Lee Gelernt, deputy director of the ACLU’s Immigrants’ Rights Project, says the ACLU is investigating the situation and potential legal recourse.

“The Trump administration’s attempt to deny passports to long-term American residents living in border areas is just one more inhumane act in a series of unlawful actions,” he says.

Adds Andre Segura, legal director of the ACLU of Texas, “For South Texans, a passport is a necessary part of life. These communities work, shop, seek medical care, and have families on both sides of the border. The ACLU challenged this practice a decade ago to ensure that arbitrary and discriminatory passport denials would stop. We cannot let such a blatant attack on the civil rights of Americans stand.”

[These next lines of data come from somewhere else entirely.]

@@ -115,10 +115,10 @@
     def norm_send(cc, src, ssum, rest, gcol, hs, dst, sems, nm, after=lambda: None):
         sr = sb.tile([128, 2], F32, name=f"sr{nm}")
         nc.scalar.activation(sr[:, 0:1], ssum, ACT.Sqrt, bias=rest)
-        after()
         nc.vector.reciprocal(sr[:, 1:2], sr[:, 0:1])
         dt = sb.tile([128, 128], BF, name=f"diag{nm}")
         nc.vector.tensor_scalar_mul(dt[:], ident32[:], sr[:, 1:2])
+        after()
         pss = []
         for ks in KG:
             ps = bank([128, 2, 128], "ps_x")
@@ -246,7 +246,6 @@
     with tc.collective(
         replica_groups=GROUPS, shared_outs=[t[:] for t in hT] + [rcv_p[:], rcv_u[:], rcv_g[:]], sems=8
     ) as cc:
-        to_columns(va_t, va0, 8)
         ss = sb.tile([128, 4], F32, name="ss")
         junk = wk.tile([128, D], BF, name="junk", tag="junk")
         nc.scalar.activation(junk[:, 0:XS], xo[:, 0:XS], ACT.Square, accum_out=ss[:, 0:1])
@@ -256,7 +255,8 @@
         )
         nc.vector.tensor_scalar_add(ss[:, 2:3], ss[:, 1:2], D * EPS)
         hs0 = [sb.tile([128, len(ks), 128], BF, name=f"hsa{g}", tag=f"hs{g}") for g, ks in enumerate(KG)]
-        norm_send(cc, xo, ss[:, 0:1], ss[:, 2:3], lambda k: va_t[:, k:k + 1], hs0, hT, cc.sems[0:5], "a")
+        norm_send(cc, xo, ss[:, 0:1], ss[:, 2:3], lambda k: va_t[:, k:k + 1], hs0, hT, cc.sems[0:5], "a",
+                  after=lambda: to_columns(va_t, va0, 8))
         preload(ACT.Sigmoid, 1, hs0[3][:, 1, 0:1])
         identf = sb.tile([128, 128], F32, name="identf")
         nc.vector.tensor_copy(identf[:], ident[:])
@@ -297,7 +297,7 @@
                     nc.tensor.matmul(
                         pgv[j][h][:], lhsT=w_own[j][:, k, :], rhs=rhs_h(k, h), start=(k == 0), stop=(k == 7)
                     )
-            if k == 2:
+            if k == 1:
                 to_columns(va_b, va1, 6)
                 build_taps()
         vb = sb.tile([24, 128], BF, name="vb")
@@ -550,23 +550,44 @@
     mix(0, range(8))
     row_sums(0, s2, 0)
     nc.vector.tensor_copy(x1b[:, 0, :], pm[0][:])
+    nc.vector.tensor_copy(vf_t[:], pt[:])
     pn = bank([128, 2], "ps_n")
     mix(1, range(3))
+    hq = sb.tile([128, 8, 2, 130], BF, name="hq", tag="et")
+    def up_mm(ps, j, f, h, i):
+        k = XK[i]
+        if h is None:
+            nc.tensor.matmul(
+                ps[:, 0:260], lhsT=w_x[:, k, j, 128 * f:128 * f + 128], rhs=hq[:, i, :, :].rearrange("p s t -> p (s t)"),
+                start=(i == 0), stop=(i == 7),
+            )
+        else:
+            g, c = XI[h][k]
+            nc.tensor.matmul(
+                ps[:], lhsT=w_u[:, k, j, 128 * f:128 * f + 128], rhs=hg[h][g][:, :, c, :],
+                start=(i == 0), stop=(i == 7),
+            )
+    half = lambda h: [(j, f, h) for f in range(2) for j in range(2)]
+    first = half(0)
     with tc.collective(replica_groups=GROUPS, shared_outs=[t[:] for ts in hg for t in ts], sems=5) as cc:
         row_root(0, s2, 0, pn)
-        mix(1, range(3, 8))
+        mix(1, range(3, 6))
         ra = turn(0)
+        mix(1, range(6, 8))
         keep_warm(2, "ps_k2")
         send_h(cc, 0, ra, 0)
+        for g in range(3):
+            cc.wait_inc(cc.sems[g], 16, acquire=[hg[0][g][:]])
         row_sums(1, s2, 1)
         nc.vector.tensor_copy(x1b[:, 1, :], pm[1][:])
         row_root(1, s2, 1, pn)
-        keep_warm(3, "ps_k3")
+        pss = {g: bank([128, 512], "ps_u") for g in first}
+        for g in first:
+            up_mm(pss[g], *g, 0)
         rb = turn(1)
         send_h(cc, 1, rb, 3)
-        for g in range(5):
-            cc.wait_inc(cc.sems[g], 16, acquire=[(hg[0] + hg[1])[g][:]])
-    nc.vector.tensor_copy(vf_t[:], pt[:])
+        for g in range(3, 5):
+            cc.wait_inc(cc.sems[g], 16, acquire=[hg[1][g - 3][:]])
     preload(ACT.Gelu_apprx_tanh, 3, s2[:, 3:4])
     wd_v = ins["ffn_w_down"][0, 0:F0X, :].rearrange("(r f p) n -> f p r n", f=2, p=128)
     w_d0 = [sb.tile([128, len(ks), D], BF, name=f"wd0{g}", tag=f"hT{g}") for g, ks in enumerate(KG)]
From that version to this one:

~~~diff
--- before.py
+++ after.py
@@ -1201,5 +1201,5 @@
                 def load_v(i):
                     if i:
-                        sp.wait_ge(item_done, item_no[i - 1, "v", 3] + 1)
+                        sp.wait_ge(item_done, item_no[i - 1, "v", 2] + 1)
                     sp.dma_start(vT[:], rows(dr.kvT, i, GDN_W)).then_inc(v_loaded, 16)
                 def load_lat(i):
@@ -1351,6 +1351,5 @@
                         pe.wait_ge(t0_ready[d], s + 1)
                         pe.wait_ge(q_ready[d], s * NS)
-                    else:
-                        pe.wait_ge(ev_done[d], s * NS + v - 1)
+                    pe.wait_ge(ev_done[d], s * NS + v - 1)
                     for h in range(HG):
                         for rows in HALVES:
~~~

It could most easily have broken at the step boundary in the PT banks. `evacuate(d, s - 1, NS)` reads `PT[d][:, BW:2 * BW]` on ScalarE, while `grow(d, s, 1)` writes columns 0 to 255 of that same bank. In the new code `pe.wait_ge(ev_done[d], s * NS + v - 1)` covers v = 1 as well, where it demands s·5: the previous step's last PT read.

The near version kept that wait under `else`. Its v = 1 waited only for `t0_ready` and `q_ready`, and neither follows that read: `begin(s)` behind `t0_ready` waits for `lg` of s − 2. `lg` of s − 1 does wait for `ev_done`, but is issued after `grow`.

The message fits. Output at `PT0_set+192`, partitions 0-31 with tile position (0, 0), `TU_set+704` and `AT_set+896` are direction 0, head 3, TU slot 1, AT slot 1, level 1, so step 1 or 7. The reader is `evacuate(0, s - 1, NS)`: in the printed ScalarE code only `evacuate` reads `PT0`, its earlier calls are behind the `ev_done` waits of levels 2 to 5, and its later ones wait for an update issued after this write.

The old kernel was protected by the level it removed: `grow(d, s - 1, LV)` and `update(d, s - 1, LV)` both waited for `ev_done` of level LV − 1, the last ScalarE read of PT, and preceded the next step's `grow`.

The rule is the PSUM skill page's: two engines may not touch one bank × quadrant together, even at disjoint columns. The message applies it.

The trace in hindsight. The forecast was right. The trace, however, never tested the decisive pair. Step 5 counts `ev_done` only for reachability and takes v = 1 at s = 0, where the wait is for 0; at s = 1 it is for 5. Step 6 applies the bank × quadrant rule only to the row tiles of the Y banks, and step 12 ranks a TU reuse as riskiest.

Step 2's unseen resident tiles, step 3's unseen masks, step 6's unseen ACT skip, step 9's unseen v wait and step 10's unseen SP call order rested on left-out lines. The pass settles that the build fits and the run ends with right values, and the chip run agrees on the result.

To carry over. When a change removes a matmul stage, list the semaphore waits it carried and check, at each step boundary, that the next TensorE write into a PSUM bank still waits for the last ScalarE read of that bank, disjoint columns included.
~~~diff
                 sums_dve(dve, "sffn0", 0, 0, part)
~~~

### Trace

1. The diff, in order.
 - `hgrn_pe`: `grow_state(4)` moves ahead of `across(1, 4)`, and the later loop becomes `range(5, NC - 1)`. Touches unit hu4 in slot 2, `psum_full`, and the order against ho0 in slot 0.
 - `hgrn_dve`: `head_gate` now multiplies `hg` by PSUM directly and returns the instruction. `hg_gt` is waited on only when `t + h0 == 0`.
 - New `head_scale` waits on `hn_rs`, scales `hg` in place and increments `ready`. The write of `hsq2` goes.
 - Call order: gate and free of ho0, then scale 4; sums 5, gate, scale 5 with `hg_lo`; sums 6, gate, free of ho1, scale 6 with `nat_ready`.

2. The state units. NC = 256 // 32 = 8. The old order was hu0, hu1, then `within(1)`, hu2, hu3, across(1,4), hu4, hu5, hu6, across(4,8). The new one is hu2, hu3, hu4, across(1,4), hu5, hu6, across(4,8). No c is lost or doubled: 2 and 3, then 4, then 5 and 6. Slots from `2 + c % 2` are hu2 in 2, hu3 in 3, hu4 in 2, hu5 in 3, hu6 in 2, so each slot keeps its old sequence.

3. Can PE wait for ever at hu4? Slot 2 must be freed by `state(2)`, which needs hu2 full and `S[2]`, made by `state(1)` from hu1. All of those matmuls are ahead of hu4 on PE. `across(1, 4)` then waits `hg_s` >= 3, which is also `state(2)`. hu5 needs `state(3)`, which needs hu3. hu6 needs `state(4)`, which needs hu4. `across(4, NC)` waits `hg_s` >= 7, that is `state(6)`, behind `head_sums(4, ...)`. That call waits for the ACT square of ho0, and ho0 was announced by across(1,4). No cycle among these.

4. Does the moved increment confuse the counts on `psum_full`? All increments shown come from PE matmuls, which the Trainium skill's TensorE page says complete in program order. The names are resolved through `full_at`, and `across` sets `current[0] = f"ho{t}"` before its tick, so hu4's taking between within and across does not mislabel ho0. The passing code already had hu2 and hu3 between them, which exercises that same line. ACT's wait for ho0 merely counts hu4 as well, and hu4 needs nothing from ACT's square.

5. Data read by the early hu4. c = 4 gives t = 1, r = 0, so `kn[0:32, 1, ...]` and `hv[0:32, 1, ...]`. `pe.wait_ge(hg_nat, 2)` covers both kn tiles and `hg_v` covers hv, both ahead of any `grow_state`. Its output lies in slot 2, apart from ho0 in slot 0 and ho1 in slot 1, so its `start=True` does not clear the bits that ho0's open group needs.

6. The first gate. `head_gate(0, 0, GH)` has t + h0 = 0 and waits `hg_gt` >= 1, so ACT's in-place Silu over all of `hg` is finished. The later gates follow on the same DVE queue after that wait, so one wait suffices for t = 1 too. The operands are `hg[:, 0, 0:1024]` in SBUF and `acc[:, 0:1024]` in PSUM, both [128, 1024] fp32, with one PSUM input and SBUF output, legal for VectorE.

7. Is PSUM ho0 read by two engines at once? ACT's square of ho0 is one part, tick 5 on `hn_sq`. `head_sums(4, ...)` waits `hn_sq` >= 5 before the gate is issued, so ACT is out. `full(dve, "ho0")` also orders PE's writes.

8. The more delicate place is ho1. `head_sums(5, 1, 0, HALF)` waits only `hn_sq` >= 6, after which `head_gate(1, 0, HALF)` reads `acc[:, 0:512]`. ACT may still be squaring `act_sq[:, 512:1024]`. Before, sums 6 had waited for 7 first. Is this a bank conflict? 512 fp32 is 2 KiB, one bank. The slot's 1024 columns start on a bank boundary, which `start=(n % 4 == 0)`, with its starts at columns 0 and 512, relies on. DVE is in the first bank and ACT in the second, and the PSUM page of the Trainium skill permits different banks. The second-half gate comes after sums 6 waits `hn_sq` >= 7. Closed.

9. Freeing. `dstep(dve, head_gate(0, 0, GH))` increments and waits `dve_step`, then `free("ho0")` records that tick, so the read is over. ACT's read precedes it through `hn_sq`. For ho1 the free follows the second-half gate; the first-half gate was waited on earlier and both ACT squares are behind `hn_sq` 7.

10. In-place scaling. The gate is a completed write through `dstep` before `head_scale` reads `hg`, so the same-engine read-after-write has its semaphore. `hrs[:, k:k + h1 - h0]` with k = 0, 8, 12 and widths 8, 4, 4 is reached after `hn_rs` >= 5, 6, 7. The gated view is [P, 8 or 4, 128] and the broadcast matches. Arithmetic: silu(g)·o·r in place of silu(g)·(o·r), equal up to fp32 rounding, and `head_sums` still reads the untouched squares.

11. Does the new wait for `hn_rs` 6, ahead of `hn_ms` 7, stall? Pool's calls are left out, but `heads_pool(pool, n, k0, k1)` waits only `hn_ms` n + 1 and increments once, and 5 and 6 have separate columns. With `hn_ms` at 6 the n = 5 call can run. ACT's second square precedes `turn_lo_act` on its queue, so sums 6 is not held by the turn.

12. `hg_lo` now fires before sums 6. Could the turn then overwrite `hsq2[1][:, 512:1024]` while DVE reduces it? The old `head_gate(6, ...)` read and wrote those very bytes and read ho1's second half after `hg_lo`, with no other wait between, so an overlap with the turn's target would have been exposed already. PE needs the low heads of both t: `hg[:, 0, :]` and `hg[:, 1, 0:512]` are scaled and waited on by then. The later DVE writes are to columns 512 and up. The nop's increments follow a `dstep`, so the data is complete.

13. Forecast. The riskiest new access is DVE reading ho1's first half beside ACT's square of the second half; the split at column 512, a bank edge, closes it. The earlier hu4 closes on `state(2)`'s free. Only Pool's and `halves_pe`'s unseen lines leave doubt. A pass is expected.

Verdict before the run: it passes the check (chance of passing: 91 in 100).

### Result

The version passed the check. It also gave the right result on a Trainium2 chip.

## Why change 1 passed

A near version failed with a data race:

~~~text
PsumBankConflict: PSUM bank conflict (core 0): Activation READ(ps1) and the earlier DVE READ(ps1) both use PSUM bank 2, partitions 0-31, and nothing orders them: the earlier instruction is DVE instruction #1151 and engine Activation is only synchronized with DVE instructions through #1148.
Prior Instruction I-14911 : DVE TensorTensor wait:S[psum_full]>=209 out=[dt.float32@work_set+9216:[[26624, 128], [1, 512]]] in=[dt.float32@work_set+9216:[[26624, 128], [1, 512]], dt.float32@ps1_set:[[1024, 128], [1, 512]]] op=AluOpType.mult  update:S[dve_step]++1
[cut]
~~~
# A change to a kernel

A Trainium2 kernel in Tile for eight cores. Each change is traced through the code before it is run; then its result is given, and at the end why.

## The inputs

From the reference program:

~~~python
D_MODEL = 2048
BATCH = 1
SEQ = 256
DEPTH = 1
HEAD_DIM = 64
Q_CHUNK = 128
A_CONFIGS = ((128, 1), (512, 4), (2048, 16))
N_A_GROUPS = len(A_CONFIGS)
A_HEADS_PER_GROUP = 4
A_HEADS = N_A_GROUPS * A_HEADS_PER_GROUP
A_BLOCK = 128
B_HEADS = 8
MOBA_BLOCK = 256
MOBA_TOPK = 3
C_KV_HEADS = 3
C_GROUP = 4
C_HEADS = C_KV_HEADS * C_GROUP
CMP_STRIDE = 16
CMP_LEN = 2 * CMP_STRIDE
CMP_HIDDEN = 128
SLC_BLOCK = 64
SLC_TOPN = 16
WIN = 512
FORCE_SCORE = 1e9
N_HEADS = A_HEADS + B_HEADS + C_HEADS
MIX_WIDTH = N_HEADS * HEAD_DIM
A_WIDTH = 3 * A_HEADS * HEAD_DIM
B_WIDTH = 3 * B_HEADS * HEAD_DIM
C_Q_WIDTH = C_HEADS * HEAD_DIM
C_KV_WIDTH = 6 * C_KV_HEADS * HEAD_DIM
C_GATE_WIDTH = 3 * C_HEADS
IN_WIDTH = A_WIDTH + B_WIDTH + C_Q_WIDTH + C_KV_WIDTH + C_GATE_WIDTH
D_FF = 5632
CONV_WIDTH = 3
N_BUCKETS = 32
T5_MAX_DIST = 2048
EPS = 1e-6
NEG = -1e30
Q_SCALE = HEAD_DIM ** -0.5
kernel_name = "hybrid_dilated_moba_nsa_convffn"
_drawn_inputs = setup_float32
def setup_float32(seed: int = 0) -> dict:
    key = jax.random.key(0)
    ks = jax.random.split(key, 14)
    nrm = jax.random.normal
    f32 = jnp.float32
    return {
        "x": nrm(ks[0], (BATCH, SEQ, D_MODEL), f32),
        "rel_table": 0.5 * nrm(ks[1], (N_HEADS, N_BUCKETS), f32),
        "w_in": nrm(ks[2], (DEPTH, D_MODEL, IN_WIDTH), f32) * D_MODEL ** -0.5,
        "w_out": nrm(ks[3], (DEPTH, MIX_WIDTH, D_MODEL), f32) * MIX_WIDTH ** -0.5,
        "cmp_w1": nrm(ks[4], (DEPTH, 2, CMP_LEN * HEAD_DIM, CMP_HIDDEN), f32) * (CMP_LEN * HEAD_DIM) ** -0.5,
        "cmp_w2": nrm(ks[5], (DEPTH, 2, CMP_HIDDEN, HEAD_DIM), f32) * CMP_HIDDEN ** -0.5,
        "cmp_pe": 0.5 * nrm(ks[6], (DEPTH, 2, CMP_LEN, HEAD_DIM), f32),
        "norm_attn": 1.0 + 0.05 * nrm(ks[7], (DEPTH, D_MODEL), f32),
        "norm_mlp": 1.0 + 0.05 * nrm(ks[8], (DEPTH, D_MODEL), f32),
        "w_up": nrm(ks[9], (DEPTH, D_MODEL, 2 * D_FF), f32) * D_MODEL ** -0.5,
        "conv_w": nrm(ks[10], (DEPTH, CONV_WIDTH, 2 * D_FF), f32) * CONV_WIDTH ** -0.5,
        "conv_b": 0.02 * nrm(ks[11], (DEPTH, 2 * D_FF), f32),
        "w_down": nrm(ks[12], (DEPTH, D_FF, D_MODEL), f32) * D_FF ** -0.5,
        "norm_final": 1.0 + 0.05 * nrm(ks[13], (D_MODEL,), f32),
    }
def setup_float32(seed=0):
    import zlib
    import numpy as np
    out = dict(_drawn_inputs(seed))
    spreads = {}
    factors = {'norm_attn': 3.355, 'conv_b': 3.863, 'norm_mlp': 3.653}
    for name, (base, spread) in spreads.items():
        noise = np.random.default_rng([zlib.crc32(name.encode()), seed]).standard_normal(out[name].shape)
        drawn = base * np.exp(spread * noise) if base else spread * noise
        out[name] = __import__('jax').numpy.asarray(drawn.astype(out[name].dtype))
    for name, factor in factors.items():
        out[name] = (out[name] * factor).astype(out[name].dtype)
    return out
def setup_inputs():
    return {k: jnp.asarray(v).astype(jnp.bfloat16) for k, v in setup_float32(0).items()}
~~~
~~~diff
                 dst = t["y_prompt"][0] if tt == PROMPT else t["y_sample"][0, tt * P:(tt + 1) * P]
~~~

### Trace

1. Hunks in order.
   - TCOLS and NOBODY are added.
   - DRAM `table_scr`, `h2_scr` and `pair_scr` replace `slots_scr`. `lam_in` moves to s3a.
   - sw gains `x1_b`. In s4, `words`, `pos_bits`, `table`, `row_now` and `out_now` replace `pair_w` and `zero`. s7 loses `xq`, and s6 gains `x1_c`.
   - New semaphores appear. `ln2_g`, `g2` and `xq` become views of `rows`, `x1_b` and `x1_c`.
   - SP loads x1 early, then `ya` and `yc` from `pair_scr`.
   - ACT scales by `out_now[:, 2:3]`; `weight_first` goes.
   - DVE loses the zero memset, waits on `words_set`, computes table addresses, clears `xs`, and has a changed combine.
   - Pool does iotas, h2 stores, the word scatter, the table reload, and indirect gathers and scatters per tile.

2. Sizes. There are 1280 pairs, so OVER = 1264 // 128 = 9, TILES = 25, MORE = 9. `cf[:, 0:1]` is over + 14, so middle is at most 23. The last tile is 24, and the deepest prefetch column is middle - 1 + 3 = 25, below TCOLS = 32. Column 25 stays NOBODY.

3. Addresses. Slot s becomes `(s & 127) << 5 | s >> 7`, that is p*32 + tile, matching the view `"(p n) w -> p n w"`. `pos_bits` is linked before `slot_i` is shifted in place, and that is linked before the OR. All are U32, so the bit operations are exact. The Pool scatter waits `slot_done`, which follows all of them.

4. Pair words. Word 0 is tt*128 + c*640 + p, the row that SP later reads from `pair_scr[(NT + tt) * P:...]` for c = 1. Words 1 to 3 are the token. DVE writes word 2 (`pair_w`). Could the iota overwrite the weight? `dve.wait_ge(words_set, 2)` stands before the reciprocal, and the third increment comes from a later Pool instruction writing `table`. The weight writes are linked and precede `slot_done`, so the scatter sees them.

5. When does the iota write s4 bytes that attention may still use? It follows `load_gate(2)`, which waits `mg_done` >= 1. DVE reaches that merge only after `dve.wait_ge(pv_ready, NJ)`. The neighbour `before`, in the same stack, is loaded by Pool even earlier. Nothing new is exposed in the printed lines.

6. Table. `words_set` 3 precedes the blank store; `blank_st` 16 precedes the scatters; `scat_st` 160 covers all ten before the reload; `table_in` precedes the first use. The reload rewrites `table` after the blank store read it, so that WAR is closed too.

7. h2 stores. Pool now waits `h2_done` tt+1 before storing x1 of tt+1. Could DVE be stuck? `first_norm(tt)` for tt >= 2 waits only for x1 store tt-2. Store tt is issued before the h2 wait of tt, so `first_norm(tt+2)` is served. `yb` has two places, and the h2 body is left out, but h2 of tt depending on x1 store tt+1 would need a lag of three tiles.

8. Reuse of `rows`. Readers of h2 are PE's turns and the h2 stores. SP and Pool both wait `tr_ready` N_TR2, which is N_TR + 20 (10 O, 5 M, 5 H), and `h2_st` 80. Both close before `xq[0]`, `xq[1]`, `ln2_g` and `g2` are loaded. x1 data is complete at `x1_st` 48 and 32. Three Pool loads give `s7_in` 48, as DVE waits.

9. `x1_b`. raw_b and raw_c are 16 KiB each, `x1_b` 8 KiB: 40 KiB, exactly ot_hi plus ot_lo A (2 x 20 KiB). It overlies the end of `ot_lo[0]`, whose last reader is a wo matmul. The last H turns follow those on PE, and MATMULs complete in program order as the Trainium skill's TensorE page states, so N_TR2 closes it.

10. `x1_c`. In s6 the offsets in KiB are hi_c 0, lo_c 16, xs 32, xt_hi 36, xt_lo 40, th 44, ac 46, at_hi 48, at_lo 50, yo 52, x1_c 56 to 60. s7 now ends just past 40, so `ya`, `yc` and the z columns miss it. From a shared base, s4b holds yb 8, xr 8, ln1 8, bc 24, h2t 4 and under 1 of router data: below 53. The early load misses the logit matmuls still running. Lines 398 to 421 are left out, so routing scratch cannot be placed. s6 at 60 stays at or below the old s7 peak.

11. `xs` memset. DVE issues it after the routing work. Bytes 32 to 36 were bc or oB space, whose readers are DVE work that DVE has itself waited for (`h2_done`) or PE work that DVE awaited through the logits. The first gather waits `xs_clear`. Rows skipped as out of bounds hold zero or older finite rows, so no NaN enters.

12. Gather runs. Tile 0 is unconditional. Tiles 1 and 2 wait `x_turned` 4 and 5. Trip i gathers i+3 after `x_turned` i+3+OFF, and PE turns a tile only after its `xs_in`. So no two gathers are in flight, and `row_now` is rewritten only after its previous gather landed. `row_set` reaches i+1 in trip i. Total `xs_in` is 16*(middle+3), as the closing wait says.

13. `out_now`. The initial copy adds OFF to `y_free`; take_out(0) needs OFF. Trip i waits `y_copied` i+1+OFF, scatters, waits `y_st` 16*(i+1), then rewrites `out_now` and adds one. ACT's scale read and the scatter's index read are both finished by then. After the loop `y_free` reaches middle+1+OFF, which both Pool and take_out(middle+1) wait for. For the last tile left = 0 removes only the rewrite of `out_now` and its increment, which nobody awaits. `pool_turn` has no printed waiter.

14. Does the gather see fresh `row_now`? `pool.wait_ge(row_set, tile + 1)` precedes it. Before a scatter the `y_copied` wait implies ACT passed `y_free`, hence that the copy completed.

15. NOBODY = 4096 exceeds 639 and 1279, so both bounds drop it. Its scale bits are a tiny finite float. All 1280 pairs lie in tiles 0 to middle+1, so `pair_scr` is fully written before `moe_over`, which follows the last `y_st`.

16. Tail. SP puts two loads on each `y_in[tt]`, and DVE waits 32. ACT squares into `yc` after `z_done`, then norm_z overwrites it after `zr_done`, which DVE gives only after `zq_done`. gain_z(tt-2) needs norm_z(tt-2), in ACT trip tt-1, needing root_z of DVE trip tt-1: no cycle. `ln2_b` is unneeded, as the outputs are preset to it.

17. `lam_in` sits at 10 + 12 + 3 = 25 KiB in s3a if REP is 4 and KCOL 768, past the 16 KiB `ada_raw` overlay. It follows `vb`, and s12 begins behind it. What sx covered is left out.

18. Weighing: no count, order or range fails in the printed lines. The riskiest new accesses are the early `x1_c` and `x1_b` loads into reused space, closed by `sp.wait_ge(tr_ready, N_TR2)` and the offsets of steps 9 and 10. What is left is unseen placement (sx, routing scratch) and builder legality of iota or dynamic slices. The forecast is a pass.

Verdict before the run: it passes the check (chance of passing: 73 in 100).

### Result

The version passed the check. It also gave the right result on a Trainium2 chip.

Ahmad recommends that citizens who already have passports keep it in their possession at all times.

Ahmad says that while the policy needs to change, for now it’s important to spread awareness that even some people who have lived and worked in the U.S. their whole lives are having their citizenship called into question.

“It doesn’t mean people need to live in fear but the fact remains that if a U.S. citizen comes up and asks me, ‘Should I be carrying my passport around?’ I can’t say in good faith that you don’t need to — not given the fact there is a denaturalization task force and people’s birth certificates are being questioned.”